Masters Thesis

Problem

• Quadrotor dynamics are nonlinear and highly coupled, making attitude stabilisation fragile under disturbances and modelling errors

• Many control strategies demonstrate excellent nominal performance, but their robustness claims often collapse once disturbances, uncertainties or model nonlinearities are introduced

Why it matters

• Real-world autonomous flight rarely operates under nominal conditions.

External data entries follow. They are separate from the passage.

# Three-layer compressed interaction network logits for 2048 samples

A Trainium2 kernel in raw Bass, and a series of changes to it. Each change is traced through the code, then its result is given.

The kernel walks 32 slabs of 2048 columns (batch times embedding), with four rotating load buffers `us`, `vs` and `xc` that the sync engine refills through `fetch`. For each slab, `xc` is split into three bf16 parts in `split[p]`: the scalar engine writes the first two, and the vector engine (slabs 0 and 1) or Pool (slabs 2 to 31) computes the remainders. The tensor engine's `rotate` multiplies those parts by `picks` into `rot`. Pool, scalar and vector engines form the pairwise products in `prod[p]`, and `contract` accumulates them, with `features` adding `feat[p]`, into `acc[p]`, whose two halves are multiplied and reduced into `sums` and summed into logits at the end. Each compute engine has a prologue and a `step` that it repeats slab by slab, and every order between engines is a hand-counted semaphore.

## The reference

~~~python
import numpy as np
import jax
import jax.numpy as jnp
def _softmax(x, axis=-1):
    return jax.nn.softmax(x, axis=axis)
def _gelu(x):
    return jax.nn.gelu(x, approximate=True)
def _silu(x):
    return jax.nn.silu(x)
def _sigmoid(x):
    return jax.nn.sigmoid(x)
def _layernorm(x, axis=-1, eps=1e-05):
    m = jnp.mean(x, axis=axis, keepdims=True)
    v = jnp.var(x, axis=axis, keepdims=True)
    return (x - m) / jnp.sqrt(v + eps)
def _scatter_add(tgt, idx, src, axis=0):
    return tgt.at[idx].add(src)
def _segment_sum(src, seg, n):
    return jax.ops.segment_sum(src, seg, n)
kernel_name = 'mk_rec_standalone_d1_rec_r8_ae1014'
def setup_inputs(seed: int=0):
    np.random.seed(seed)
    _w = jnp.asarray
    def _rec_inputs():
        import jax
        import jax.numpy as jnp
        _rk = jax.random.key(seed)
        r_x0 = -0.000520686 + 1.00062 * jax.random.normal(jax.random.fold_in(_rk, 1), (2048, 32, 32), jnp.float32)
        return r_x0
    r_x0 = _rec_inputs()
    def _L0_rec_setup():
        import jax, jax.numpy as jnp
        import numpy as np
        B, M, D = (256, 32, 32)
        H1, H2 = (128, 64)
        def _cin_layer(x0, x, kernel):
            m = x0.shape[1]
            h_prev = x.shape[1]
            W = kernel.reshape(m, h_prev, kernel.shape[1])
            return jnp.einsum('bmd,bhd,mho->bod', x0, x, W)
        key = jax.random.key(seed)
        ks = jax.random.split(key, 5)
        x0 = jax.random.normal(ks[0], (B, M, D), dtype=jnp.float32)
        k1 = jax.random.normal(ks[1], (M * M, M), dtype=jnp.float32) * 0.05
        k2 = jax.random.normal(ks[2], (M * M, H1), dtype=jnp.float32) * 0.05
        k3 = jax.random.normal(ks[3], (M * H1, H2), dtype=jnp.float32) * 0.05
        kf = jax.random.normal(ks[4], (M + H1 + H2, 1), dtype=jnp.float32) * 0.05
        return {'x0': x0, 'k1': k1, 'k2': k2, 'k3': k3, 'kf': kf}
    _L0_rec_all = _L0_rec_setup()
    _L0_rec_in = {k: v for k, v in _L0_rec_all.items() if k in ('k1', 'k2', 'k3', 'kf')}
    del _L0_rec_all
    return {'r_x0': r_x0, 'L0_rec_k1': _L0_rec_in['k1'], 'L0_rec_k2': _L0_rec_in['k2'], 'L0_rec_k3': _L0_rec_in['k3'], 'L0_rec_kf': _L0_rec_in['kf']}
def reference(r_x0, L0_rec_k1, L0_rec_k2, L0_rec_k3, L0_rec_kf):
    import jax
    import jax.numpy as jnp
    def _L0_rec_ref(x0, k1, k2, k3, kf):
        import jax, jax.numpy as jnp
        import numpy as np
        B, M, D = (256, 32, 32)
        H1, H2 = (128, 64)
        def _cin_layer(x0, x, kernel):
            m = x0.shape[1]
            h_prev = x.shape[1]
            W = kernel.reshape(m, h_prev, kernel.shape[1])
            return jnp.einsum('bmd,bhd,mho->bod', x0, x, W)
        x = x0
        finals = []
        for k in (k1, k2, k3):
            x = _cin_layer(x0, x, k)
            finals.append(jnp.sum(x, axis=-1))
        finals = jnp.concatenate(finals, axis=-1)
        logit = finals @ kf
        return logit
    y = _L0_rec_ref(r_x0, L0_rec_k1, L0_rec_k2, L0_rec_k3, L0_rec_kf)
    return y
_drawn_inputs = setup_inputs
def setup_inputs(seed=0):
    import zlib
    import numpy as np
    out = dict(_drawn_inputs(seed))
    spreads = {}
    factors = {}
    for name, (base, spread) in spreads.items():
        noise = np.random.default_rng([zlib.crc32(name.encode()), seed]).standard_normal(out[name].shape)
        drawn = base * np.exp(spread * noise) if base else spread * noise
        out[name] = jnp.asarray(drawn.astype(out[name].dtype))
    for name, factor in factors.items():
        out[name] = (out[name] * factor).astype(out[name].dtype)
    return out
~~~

Wind, actuator imperfections, and parameter uncertainty are the norm, not the exception

• Controllers that fail gracefully in simulation but degrade sharply under disturbance pose safety and reliability risks in practical deployment

Approach

• Developed a full nonlinear attitude model and implemented multiple state-of-the-art nonlinear controllers spanning model-dependent and robustness-driven design philosophies

• Designed a controlled, like-for-like evaluation framework to isolate robustness effects by testing all controllers under identical nominal and disturbed conditions

Key Insight

• Nominal performance is easy; robustness is not

• Because Variable Structure Control enforces the desired dynamics through a discontinuous control law that dominates modelling uncertainty, disturbances are driven into the sliding manifold and rendered dynamically irrelevant to the closed-loop behaviour once sliding is established

• Controllers with explicit disturbance handling (ISMC, SMC) significantly outperform model-dependent methods when disturbances are present.

Result

• ISMC achieved the best disturbance rejection and zero steady-state error; feedback linearisation and backstepping degraded under disturbances.